A leading fintech in Brazil

The loan book scaled fast, recovery didn't keep up

Product Analyst → Senior Product Manager · 2018 — 2023

Borrowers who wanted to pay couldn't

The authentication flow had a 15% error rate. Only 25% of overdue payments resolved without human contact. Borrowers who intended to pay were blocked before reaching the payment screen. The loan book was growing fast, home equity, auto equity, payroll deduction, but recovery could not keep pace.

Agents worked across fragmented tools and handled 20 cases per day. The pressure to hire more was intense, but hiring was not solving the root cause. More agents meant more cost without changing the recovery rate per case. The gap between origination speed and recovery capacity had become a financial problem.

The operation needed product infrastructure that did not exist. No diagnostic tools, no unified borrower view, no way to measure where in the journey borrowers were dropping off.

Making recovery scale through product, not hiring

The first decision was where to start. Four product surfaces needed building: borrower self-service, the agent CRM, the orchestration platform, and the financial control layer. Over nearly five years, starting as a product analyst, growing into the Senior PM, the thread across all of it was the same: every improvement had to reduce the cost of recovery per case.
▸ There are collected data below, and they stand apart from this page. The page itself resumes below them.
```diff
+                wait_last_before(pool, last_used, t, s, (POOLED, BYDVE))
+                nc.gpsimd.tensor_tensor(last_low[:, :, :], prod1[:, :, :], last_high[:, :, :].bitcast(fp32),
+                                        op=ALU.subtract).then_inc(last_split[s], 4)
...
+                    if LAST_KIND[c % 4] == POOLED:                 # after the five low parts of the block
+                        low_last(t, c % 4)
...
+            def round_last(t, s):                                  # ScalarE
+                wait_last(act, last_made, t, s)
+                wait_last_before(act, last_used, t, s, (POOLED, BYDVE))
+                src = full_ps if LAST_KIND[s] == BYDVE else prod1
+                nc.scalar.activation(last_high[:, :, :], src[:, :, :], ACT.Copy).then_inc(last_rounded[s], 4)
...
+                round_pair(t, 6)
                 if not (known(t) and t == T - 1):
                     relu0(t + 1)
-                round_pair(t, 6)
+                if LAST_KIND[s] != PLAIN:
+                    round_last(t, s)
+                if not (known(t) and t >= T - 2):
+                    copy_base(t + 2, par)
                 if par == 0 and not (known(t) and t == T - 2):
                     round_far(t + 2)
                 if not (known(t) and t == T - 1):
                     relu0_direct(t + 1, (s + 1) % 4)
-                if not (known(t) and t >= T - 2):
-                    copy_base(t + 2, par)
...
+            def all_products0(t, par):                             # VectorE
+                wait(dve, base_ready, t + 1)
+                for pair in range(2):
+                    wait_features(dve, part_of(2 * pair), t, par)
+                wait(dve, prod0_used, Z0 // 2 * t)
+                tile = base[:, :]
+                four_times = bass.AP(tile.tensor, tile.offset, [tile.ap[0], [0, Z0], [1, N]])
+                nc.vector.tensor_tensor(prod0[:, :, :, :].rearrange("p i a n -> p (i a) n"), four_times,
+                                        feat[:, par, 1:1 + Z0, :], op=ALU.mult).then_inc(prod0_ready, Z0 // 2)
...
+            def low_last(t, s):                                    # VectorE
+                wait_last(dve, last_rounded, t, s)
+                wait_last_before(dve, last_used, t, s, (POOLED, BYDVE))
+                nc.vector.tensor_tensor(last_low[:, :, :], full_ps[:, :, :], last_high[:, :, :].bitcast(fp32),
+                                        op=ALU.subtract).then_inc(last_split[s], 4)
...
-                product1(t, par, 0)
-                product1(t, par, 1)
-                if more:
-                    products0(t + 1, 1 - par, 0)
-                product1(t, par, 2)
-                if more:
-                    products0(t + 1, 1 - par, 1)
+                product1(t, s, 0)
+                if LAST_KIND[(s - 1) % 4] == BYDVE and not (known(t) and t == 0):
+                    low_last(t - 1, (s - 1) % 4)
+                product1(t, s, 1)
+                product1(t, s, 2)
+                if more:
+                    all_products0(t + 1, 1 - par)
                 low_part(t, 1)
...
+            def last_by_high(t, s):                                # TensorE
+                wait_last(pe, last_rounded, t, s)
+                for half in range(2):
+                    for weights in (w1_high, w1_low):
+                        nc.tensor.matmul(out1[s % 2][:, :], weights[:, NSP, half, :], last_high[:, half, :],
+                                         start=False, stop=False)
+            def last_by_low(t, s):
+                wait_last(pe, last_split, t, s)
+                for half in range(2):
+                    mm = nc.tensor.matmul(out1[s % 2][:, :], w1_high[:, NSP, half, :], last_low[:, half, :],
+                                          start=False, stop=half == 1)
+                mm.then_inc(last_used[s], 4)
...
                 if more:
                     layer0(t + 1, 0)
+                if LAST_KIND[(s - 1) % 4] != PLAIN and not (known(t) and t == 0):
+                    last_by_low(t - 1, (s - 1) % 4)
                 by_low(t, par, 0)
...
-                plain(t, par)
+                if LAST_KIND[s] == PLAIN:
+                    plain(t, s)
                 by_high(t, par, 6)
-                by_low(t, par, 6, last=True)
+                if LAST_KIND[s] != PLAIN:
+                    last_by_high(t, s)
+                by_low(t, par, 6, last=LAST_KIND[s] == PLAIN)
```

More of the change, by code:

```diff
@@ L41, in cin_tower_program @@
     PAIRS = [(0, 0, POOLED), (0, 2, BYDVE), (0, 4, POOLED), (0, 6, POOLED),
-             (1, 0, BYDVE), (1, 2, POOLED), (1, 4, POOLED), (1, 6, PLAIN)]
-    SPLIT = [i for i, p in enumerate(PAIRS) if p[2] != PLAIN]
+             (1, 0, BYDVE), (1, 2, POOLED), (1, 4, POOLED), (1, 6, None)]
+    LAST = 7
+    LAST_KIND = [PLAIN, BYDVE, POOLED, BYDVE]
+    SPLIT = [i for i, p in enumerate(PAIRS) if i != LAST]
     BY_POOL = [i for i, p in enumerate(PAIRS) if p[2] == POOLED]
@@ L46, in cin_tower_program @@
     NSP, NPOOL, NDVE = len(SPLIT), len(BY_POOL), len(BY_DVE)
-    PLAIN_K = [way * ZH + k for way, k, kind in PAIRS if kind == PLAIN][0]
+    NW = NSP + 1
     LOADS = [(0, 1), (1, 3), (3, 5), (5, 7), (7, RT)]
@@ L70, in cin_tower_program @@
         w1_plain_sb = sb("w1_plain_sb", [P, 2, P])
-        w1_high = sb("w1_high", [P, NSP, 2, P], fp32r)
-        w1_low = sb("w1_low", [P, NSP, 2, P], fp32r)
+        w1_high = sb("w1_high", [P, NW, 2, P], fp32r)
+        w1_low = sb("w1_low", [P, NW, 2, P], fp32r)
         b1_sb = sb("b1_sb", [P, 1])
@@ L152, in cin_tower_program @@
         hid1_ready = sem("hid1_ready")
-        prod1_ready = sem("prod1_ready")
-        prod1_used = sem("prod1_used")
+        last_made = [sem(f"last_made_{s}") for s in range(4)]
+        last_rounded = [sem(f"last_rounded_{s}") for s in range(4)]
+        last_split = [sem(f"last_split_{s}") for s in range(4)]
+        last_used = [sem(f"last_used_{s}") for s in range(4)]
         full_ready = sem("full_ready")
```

Most borrowers weren't unwilling to pay, they were unable to

When we mapped the customer journey, we found that most overdue borrowers were not unwilling to pay. They were unable to. The app made it hard to find payment options or negotiate terms without calling an agent. We redesigned the payment flow: clear balances, one-tap options, automated negotiation for eligible accounts.

The bet was that self-service would outperform agent scaling. The risk: if borrowers did not trust automated negotiation, resolution rates could drop before recovering.

Build where differentiation matters, buy where it doesn't

The collections team had no unified view of a borrower. I led development of a purpose-built CRM that consolidated case history, contact attempts, payment status, and negotiation records. I started with no-code MVPs to validate workflows before formal engineering investment.

As the loan book scaled further, manual prioritization of which borrowers to contact became untenable. I led procurement of an orchestration platform that automated contact sequencing based on risk scoring, payment history, and channel effectiveness.

A deliberate build-vs-buy decision. Contact sequencing is a commodity problem with mature vendors. The CRM needed to reflect our specific loan products. We built where differentiation mattered, bought where it did not.

From payment promise to confirmed receipt, in real time

Negotiated payments needed tracking from agreement through settlement. Manual reconciliation introduced delays and errors at scale. We automated the pipeline from payment promise to confirmed receipt, giving the finance team visibility into recovered amounts in real time.

Recovery became as scalable as origination

The self-service channels that were barely functional became the primary resolution path. Recovery rates improved without adding agents. The operation went from headcount-dependent to product-driven.

25% → 70%

Self-service resolution

Overdue payments without human contact

4x

Agent productivity

From 20 to 80 cases per day

+15%

Recovery rate

Same operational team size

15% → 0.5%

Login error rate

+5% loan origination uplift

−33%

Receivables SLA

Days to reconcile accounts

+12%

Recovery from orchestration

No increase in headcount

The loan book continued to grow. Collections capacity scaled with it. The gap that triggered the original crisis was closed: recovery infrastructure became as scalable as the origination pipeline.

No buffer between the feature and the financial result

In collections, every product improvement translates directly into recovered capital. There is no buffer between the feature and the financial result. That directness taught me to frame every product decision in P&L terms, a habit that carried into every role after.

The no-code MVPs were not a shortcut. They were how we discovered what the production system actually needed to do. Without those iterations, we would have built confidently for a workflow that did not exist.